Parsing the data is only part of the challenge. Another part is collecting
the data.
The most common data collection approach is to use an EDI service provider
as the collection point: In practice EDI partners send their data to an EDI
service provider who "sorts" the EDI data by trading partner then sends the
data to the trading partners' individual EDI service provider. You pick up
(download) all your EDI data from your service provider, parse it into your
transaction formats, process the transactions and send your outbound EDI
data (order acknowledgements, advance shipping notices, payments, invoices,
etc.) to your EDI service provider who sorts and distributes the data.
Some EDI service providers partner with EDI parsing package vendors, you pay
an additional fee to use the vendor's package. Other EDI service providers
include an EDI parsing package license in their monthly service fee.
You'll want to use the EDI parsing package approach because parsing is not a
one time event. The transaction standards are very flexible, consequently
each trading partner can and will send you a slightly different format for
the same transaction. The differences are at the field level - one trading
partner will send a field, another won't. In a roll-your-own situation you
have to accommodate each of those variants, parsing packages handle the
greater majority of the transaction variants.
The other parsing challenge is trading partners don't all use the same
transactions. For example, one may send invoices and expect payment
notification via EDI, another may send the invoice but have no expectations
when it comes to payments. These different EDI usages will impact your
parsing support requirements.
Last issue: if your current systems are interactive based, getting them to
accept batch (EDI) data is no small challenge. One approached used by small
companies is to have a third party create hard copy documents from the EDI
transactions. They then email or fax these documents to you for processing.
If you EDI trading partnerships are limited and the transactions they are
sending/expecting are also limited this approach may be a viable option.

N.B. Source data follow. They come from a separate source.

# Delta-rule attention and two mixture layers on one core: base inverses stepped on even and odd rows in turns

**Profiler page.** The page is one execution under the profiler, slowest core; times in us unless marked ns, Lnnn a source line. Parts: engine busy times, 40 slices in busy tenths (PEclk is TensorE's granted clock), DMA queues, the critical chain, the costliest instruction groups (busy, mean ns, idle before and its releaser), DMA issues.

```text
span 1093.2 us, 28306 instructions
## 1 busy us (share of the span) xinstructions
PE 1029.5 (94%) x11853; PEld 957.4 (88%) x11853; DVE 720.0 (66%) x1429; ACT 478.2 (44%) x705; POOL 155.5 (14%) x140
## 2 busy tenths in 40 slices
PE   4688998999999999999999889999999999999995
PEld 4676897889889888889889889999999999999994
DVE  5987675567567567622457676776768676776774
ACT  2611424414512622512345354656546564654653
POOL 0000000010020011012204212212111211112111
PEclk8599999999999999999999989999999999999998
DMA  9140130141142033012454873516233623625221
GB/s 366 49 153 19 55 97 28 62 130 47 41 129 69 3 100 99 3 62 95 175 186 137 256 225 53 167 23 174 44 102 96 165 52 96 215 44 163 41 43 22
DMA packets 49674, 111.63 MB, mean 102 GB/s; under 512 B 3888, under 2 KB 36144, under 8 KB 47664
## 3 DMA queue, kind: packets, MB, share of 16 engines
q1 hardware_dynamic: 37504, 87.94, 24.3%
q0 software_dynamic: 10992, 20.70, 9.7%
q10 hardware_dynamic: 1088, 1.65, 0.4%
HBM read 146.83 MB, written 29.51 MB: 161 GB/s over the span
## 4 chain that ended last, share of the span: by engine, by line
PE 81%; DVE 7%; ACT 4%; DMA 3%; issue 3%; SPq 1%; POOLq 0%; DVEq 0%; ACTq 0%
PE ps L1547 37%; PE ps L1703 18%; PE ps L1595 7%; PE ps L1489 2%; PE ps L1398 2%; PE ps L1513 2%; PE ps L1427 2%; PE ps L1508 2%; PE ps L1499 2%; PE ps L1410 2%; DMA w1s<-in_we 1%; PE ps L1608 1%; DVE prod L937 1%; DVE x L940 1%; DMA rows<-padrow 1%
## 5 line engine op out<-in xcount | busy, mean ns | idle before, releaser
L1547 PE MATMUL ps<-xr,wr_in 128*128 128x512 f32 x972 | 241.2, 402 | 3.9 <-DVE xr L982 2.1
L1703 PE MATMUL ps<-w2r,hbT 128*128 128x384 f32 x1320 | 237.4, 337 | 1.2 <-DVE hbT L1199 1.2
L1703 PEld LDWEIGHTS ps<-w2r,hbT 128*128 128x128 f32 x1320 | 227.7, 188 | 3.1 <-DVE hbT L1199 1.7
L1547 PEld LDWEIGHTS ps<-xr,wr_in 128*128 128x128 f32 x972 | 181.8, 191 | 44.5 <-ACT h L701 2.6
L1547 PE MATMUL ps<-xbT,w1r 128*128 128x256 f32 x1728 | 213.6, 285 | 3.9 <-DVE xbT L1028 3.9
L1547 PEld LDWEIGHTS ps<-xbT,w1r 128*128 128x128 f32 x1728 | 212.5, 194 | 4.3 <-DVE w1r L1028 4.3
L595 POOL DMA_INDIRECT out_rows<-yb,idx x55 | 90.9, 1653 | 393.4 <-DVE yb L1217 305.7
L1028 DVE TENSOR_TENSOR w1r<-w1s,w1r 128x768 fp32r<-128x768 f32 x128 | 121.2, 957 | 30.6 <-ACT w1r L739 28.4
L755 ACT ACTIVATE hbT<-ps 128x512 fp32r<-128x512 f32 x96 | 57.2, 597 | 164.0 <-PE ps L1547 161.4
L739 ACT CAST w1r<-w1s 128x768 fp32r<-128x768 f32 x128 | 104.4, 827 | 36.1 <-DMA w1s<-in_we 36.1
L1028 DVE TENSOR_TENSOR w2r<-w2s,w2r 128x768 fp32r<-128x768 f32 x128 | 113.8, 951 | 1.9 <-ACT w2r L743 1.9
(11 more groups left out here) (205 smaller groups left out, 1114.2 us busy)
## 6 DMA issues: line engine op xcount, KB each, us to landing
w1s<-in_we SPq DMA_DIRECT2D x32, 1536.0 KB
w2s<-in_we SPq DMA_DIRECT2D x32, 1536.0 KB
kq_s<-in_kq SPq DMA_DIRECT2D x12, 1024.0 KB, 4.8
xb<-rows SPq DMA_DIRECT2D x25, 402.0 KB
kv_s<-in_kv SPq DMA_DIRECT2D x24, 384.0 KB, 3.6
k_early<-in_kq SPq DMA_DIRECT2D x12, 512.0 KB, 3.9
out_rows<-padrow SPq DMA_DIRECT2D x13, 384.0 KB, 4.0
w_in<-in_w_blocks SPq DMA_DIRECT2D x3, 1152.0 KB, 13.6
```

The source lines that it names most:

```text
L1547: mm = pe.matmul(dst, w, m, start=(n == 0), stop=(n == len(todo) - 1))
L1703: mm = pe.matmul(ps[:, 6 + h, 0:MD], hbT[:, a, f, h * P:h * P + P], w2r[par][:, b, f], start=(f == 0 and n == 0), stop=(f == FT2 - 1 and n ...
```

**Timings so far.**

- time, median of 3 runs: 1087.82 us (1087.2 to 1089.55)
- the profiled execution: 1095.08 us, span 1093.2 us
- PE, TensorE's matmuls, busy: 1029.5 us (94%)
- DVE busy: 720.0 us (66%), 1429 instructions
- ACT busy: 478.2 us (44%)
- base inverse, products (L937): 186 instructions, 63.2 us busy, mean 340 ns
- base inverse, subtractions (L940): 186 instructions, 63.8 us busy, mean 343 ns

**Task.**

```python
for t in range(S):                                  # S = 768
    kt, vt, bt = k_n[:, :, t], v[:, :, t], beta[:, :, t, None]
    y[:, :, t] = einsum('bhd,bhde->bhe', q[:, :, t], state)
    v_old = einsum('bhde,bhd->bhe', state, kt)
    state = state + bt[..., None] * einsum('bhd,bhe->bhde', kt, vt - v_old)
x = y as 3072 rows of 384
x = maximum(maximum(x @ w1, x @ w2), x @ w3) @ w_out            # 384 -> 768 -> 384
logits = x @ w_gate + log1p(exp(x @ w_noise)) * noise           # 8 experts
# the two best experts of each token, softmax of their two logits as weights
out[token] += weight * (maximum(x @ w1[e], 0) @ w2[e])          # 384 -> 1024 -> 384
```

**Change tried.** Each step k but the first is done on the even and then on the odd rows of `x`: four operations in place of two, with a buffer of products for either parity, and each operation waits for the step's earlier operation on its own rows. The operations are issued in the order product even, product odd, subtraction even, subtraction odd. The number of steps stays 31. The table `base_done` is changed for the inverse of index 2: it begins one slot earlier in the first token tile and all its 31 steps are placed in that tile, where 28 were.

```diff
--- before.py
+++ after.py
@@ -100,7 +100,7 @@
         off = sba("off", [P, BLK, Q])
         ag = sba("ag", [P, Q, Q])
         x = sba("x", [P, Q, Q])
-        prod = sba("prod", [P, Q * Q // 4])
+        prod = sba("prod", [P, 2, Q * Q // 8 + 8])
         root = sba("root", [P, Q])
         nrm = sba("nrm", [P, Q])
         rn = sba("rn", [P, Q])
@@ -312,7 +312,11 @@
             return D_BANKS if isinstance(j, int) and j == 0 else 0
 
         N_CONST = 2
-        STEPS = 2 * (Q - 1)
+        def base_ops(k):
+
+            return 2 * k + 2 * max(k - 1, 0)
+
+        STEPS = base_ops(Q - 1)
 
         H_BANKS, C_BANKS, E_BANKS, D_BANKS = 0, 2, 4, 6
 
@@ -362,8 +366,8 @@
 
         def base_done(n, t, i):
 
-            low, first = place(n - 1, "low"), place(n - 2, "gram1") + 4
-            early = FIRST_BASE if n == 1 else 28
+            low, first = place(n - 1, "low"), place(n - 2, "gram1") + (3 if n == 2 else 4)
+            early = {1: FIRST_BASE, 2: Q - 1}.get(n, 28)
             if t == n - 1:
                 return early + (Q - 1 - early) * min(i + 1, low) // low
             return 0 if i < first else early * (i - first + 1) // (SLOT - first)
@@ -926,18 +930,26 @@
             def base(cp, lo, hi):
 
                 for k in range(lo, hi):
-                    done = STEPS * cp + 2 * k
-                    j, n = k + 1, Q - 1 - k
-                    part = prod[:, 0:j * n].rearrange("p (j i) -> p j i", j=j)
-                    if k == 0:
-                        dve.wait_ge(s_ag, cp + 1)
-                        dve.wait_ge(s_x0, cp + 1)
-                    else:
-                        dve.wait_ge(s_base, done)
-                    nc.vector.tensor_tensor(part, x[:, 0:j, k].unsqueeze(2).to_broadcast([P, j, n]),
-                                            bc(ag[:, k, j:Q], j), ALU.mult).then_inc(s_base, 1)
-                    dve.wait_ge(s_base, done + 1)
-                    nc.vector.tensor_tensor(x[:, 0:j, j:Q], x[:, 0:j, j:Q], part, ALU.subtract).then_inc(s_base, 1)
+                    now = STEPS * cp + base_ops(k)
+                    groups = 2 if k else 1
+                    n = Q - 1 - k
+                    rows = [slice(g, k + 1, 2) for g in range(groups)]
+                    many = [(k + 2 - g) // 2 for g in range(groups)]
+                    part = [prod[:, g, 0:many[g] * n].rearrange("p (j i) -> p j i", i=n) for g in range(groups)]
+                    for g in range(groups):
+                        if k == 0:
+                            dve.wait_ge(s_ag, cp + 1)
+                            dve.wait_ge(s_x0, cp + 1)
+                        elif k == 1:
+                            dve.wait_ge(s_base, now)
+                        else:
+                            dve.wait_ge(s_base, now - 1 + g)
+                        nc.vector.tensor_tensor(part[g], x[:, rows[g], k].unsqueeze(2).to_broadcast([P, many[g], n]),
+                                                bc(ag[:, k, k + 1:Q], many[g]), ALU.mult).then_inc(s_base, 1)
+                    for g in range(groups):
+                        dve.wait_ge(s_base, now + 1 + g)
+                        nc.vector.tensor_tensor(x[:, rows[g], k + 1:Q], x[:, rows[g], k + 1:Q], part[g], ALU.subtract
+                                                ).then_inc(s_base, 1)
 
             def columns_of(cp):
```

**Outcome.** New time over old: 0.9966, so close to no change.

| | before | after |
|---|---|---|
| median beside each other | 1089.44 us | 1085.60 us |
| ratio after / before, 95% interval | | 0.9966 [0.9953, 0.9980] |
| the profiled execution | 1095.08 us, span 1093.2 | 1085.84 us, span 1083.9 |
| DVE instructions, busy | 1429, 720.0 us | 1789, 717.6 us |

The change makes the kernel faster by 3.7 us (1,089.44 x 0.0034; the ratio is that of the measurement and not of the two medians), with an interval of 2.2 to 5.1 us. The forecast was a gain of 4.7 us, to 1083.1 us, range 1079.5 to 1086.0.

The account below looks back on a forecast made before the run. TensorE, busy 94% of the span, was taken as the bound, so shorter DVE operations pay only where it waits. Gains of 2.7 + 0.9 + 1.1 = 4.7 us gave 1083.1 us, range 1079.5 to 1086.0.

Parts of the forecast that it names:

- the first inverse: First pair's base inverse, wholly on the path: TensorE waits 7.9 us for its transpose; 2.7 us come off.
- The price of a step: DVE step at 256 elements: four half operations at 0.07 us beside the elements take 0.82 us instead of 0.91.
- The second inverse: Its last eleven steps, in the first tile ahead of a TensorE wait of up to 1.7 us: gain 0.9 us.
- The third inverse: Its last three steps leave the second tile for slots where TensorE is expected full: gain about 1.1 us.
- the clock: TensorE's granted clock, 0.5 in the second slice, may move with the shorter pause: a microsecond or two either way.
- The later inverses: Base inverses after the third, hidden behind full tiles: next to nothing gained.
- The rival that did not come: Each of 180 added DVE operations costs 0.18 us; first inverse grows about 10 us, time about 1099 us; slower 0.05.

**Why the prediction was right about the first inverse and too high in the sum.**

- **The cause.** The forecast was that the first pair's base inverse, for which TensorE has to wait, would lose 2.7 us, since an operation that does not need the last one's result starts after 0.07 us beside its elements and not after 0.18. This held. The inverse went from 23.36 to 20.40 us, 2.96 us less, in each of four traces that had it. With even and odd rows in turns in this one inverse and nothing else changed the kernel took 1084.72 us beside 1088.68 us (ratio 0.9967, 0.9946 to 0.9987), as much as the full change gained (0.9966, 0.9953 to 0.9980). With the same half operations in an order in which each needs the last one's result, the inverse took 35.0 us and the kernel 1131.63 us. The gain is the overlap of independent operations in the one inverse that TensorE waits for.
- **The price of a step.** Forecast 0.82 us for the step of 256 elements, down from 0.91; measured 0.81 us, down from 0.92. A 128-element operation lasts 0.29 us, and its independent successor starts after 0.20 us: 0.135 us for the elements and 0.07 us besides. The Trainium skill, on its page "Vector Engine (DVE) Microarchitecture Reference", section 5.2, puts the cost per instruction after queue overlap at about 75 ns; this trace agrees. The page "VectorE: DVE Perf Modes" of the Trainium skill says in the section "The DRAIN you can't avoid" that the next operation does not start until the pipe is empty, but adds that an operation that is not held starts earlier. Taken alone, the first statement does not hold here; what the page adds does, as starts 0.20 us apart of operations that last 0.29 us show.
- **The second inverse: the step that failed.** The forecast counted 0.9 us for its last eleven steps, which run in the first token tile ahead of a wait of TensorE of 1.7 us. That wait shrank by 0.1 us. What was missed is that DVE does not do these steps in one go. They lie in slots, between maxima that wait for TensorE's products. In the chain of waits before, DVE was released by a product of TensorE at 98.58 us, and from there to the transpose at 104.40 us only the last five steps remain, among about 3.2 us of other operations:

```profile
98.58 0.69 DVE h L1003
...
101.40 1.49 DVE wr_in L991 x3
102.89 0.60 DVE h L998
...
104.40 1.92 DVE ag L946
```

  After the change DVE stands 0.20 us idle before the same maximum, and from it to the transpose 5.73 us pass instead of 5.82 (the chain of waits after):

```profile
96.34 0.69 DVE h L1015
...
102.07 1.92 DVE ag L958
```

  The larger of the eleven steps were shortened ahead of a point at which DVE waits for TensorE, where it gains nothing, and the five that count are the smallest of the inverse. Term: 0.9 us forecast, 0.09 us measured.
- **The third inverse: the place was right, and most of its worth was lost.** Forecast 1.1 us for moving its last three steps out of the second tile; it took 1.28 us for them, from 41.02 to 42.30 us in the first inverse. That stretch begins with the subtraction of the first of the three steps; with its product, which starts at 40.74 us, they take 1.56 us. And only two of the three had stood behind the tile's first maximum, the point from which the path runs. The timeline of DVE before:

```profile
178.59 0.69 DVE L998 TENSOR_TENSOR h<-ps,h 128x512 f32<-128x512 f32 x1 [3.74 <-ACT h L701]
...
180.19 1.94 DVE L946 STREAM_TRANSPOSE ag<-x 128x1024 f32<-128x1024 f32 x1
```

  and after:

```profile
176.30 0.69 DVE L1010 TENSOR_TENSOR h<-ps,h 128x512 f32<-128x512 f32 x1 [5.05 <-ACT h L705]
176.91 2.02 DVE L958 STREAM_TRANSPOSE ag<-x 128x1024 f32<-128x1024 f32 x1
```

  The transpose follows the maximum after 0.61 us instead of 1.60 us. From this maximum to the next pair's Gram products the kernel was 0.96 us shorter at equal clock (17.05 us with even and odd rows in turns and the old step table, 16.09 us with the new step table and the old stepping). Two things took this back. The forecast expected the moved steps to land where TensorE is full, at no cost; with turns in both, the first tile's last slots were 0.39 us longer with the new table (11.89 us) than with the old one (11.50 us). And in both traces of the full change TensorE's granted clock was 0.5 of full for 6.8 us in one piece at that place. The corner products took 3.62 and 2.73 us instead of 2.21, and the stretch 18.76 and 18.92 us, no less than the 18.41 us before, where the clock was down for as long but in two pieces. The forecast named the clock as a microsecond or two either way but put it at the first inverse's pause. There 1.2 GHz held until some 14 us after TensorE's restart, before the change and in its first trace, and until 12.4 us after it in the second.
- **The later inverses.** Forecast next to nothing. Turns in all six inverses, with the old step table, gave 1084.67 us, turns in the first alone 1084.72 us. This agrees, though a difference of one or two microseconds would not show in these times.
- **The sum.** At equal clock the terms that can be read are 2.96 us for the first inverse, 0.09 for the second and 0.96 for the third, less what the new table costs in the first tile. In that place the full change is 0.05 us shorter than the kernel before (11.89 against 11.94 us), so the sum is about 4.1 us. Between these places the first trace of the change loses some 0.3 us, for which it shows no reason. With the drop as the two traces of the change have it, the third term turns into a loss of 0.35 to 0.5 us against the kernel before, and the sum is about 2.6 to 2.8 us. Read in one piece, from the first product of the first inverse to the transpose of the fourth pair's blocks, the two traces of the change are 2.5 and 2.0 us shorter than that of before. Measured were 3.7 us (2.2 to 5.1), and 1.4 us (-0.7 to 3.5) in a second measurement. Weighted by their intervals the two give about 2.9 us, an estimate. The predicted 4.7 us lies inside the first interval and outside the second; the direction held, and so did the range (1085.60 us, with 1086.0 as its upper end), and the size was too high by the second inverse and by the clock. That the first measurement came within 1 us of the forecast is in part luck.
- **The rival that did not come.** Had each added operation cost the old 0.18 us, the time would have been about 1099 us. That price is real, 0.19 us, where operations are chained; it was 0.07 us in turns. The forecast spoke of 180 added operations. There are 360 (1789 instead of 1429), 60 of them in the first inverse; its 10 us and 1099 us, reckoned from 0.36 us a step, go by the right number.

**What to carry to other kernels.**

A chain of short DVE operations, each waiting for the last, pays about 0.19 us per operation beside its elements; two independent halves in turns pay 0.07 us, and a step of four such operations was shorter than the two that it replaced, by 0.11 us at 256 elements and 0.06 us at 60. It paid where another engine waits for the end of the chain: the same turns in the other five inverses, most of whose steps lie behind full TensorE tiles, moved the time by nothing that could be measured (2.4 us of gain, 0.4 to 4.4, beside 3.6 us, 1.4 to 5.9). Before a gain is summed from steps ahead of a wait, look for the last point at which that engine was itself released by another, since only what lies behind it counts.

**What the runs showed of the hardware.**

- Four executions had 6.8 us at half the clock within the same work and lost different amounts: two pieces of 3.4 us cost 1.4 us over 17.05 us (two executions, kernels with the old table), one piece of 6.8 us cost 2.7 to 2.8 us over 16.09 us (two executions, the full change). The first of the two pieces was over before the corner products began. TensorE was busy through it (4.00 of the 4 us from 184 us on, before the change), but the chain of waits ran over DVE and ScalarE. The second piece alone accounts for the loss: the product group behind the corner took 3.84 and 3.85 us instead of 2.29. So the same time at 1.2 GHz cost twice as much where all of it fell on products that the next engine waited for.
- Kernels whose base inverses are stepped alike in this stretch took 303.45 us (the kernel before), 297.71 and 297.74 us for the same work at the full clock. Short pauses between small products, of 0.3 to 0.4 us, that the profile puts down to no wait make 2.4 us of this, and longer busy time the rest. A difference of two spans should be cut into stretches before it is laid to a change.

Incidentally, I have no connection or affiliation with any EDI service
provider or Parsing package vendor. My comments are based on my experience
in a past life as an EDI implementor.
Roy Luce
Direct - 847-910-0884
833-937-8368
Email - lwl@xxxxxxxxxxxxx
-----Original Message-----
From: MIDRANGE-L <midrange-l-bounces@xxxxxxxxxxxxxxxxxx> On Behalf Of Art
Tostaine, Jr.
Sent: Tuesday, May 31, 2022 9:21 AM
To: Midrange Systems Technical Discussion <midrange-l@xxxxxxxxxxxxxxxxxx>
Subject: Re: Parse EDI?
I've done it. I created a data structure for each line type, ST, SE, N1, N2,
etc.
Then I just wrote a parser to look for the segment terminator and put the
data into those fields. I pass the data structure name and the data. I
don't have any code to share though sorry.